● **Exercise details**: When a line of the entries contains the word "Copy", report that line.

Stored entries
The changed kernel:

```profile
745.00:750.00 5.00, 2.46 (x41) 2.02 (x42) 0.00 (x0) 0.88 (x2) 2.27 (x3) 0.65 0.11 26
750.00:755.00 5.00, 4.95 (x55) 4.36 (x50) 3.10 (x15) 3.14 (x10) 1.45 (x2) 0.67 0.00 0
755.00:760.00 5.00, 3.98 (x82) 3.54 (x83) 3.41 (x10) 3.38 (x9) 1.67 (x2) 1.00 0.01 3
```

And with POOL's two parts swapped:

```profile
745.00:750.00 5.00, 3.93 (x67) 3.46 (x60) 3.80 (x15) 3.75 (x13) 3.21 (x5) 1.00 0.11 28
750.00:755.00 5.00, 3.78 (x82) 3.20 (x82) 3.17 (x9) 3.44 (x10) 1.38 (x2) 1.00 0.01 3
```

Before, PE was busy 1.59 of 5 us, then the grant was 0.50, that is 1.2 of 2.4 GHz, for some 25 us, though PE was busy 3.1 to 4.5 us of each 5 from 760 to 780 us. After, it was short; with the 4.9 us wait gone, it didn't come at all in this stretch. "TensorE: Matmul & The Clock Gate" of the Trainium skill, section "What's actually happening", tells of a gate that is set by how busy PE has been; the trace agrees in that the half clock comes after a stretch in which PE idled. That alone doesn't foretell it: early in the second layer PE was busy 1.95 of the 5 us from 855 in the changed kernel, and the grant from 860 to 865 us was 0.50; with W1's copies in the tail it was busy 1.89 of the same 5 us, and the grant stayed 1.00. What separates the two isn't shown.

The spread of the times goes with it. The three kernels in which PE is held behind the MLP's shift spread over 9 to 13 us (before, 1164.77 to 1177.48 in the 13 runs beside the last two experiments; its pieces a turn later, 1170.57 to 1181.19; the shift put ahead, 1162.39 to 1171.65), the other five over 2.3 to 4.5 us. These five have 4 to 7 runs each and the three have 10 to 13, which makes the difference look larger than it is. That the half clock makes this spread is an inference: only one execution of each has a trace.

--

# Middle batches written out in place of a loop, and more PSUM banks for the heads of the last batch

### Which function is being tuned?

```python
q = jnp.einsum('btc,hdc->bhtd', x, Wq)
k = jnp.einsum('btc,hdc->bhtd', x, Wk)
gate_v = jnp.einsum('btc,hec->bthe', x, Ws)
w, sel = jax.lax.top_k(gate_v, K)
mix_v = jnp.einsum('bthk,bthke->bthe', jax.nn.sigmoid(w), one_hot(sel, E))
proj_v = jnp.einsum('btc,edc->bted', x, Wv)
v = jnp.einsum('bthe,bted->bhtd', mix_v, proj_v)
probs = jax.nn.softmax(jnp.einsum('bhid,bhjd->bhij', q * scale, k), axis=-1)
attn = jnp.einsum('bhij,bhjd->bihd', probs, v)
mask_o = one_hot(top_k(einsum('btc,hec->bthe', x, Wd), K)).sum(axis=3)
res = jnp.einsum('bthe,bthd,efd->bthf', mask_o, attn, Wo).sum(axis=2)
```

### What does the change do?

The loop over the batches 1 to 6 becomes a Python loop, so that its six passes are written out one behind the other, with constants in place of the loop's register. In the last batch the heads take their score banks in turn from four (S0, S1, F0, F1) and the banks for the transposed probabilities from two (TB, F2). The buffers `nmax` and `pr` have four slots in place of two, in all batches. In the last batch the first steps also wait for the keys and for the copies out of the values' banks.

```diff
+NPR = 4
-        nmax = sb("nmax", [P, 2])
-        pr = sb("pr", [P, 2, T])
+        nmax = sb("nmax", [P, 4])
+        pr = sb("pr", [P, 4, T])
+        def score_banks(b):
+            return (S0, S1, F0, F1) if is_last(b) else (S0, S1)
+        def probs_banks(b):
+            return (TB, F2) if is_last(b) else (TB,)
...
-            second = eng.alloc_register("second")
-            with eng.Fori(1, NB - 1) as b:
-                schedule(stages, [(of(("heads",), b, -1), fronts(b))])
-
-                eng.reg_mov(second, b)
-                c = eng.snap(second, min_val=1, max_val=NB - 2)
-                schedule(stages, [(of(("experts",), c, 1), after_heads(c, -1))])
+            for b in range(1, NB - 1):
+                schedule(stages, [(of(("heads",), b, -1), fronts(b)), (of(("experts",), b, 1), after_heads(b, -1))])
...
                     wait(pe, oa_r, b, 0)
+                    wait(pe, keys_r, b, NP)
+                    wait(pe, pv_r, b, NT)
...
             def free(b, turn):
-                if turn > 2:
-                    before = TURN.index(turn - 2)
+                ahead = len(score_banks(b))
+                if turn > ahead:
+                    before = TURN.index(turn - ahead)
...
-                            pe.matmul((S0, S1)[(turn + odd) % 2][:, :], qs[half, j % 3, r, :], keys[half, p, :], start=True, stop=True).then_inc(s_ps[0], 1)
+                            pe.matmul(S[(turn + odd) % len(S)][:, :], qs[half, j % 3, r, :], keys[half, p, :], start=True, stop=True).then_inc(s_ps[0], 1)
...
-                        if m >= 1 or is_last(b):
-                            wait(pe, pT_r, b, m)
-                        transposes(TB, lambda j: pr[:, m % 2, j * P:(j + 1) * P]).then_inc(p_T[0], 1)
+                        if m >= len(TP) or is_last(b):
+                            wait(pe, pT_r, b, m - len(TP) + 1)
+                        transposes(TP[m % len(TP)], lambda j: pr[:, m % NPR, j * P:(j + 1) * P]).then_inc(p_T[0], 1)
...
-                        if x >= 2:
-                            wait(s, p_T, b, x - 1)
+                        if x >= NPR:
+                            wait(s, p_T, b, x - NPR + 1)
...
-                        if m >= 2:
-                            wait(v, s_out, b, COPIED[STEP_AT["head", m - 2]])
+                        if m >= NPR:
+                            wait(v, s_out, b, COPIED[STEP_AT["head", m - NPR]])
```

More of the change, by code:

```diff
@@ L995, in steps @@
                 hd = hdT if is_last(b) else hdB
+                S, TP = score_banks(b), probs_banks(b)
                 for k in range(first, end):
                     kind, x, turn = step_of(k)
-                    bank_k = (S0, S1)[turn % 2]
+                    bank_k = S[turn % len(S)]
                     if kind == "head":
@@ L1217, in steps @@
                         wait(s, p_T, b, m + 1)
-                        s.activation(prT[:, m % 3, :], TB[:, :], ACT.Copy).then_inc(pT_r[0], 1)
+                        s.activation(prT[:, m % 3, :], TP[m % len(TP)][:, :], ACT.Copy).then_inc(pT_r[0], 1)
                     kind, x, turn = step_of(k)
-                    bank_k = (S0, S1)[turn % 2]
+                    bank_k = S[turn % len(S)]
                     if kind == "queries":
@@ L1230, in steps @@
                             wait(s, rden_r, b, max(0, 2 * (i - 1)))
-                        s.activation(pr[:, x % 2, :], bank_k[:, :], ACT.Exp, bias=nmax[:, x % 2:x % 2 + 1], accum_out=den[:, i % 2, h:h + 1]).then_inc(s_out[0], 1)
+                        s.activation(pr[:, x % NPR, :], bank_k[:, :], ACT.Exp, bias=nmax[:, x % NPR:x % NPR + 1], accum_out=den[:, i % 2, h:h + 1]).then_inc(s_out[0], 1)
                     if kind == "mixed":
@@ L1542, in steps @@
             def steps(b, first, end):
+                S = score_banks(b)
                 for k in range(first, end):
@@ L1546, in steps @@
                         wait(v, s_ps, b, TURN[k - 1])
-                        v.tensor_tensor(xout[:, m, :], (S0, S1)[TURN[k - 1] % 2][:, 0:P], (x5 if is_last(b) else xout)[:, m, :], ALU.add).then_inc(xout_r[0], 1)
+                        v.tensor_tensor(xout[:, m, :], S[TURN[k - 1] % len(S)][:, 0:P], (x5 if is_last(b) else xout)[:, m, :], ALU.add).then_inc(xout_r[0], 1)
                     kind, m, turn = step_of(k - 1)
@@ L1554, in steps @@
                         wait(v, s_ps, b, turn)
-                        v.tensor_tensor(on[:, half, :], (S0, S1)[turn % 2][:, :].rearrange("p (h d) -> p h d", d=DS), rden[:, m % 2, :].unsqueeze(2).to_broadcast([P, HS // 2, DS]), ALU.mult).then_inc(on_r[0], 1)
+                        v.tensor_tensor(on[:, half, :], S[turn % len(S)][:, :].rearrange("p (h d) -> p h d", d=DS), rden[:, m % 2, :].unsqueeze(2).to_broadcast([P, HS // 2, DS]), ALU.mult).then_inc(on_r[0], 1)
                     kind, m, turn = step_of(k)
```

● **Result for this exercise**:
-                        s.activation(prT[:, m % 3, :], TB[:, :], ACT.Copy).then_inc(pT_r[0], 1)
+                        s.activation(prT[:, m % 3, :], TP[m % len(TP)][:, :], ACT.Copy).then_inc(pT_r[0], 1)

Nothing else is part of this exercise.